Pesan mengenai pangan dan energi juga memiliki arti penting bagi masyarakat. Ketahanan pangan berkaitan dengan kemampuan menyediakan kebutuhan konsumsi secara berkelanjutan, sedangkan ketahanan energi menyangkut ketersediaan pasokan yang mendukung aktivitas rumah tangga, layanan publik, transportasi, dan kegiatan ekonomi. Dalam pandangan yang disampaikan Presiden, pemenuhan kebutuhan tersebut merupakan bagian dari jalan menuju bangsa yang kuat dan mandiri.

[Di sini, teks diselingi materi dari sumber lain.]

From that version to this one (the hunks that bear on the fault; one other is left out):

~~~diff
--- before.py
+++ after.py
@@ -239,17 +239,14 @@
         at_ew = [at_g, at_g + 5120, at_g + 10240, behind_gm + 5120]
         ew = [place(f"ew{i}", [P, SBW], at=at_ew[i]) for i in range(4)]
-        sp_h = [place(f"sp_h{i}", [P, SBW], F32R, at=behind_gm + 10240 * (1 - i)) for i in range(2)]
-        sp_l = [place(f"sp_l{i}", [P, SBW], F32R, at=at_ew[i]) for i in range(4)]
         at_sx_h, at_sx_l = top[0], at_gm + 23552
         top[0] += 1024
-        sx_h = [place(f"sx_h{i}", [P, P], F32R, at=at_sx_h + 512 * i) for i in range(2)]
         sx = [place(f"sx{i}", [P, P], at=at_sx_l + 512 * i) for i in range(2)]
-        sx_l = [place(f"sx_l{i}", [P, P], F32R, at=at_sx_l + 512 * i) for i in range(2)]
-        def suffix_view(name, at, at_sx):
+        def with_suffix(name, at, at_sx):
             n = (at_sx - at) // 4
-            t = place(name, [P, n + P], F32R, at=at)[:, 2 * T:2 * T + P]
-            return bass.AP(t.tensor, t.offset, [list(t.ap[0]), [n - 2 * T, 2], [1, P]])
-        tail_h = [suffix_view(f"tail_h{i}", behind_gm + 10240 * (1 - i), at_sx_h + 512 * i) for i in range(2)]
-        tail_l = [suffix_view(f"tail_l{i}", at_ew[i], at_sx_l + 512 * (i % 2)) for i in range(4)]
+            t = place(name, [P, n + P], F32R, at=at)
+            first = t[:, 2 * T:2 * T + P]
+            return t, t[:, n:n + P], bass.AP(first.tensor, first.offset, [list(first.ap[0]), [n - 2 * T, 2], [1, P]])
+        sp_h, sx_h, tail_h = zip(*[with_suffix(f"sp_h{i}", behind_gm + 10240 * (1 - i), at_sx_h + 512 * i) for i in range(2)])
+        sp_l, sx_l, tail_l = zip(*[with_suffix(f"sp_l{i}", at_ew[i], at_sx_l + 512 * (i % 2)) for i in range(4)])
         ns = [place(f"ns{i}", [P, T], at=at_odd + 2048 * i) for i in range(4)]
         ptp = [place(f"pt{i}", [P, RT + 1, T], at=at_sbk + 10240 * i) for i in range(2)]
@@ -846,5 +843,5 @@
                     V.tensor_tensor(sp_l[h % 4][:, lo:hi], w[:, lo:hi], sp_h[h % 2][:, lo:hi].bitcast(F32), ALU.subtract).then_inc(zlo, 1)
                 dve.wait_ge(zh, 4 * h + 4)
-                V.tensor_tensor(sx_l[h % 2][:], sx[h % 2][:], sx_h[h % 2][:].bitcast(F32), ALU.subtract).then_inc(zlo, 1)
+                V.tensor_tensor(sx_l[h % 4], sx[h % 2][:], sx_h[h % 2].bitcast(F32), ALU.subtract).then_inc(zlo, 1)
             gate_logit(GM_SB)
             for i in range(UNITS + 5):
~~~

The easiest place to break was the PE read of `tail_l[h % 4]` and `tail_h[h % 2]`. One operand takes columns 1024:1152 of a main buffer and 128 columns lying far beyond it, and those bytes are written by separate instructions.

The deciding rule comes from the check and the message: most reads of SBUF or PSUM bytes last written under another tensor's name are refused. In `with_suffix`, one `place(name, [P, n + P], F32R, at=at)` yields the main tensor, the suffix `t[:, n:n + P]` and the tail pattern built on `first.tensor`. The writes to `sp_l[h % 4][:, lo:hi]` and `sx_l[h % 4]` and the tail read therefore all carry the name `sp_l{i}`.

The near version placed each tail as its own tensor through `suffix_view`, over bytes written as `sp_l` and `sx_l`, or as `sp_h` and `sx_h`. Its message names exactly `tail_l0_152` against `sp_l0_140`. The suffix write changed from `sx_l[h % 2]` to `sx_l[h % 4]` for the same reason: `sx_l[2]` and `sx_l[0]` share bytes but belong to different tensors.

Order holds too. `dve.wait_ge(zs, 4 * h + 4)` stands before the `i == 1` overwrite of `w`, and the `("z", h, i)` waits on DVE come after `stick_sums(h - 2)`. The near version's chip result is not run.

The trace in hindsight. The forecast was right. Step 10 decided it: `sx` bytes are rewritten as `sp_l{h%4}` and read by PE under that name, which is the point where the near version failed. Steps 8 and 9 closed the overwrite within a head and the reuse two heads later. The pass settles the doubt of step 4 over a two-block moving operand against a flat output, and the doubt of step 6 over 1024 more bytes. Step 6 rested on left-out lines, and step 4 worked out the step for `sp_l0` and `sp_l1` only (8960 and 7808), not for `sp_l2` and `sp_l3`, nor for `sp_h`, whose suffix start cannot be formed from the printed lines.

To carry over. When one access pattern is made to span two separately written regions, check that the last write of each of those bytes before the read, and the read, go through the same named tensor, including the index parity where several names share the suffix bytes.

Kepulangan Prabowo dari New Delhi menutup agenda luar negeri Indonesia dalam KTT BRICS 2026. Selanjutnya, komitmen yang ditegaskan dalam forum tersebut akan menjadi bagian dari arah Indonesia dalam memperkuat kerja sama dengan anggota dan mitra BRICS, sambil tetap menempatkan kepentingan rakyat serta ketahanan nasional sebagai pijakan utama.
Related Reading
Frequently Asked Questions
What is Prabowo Tiba di Tanah Air Usai?
Prabowo Tiba di Tanah Air Usai is the main topic of this guide. The article explains the context, practical details, and next steps readers should understand.
Why does Prabowo Tiba di Tanah Air Usai matter?
Prabowo Tiba di Tanah Air Usai matters because readers are looking for a useful answer, not just a short summary. Good content should match search intent and help them decide what to do next.